The Galaxy A56 is less than six months old at this point, having debuted at the beginning of March alongside the cheaper Galaxy A36 (curr. $374.99 on Amazon). Nonetheless, early information about a potential Galaxy A56 successor emerged this spring.
To recap, GalaxyClub revealed in May that Samsung intends to release the Galaxy A57 with its in-house Exynos 1680 chipset. Now, what appears to be a prototype running that chipset has surfaced on Geekbench. For the time being, only a single OpenCL score has been listed, evidence of which we have embedded below.

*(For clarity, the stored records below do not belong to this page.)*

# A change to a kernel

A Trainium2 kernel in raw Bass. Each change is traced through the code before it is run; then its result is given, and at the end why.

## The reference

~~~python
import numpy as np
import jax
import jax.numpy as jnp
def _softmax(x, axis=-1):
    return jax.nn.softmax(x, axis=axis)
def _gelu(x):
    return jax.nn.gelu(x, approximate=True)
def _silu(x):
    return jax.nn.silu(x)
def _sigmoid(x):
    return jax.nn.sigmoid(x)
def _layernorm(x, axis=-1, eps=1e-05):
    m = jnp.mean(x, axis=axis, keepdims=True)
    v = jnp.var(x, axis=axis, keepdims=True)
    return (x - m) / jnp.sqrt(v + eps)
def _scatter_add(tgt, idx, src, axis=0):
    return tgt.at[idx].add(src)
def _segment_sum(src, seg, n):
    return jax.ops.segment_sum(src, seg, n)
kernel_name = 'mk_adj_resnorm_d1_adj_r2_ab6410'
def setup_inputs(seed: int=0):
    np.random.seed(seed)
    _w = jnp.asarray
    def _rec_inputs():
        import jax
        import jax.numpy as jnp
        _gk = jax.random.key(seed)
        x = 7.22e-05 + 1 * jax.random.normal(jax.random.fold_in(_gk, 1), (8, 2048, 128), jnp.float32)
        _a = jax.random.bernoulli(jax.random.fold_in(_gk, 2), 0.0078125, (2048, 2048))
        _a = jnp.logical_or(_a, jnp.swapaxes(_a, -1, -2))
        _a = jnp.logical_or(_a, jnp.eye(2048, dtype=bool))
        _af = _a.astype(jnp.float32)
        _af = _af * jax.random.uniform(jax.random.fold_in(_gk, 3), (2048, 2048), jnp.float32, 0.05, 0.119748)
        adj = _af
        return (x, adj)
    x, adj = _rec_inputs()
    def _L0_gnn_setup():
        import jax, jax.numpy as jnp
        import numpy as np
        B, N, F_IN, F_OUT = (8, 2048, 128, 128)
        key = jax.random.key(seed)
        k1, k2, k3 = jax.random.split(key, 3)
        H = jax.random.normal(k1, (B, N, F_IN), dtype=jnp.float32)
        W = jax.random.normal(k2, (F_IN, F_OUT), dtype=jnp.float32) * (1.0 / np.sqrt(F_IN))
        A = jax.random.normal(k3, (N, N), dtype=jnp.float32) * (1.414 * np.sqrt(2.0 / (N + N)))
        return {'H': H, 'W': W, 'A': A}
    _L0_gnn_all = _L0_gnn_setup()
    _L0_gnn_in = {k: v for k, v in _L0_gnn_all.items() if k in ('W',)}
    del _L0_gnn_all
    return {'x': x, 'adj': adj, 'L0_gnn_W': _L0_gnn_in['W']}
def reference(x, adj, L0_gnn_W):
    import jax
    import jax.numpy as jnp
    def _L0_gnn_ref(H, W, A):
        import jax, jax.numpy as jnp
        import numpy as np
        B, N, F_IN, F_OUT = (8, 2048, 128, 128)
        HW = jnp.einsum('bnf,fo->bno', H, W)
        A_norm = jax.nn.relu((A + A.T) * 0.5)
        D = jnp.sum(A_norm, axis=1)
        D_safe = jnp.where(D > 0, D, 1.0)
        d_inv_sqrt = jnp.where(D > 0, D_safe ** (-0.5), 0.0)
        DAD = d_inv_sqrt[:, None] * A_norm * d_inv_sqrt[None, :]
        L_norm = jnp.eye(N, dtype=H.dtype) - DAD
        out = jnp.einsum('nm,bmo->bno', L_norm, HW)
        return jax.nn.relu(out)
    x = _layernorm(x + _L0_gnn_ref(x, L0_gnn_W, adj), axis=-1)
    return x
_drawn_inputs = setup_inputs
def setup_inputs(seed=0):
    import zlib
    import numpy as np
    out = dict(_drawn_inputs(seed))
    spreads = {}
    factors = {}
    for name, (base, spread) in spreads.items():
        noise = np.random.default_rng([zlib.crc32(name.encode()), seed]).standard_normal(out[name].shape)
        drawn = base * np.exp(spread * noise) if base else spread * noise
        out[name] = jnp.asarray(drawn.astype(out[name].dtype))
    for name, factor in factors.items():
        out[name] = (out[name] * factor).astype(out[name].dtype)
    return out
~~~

In short, the listing 'Samsung Electronics Co., Ltd. Full Android on S5E8865 ERD' clearly relates to 'S5E8865', the codename for the Exynos 1680. Based on the information that can be gleaned from the listing, the Exynos 1680 has 8 CPU cores split into three clusters, just like its predecessor. We would not take too much notice of the CPU clock speeds though, given that all but Cluster 2 are way down on the Exynos 1580.
Meanwhile, the same listing also indicates that the Exynos 1680 features an Xclipse 550 GPU as GalaxyClub reported in May. At this stage, Geekbench reports that the GPU has 2 Compute Units (CUs) compared to the four found inside its predecessor. Regardless, the prototype nearly matches the Xclipse 540 when it comes to GPU performance in OpenCL. At this stage, Samsung's recent release schedules would suggest this is a prototype Galaxy A57 unit or a development board. There is no indication that an earlier expected launch is on the cards just yet, though.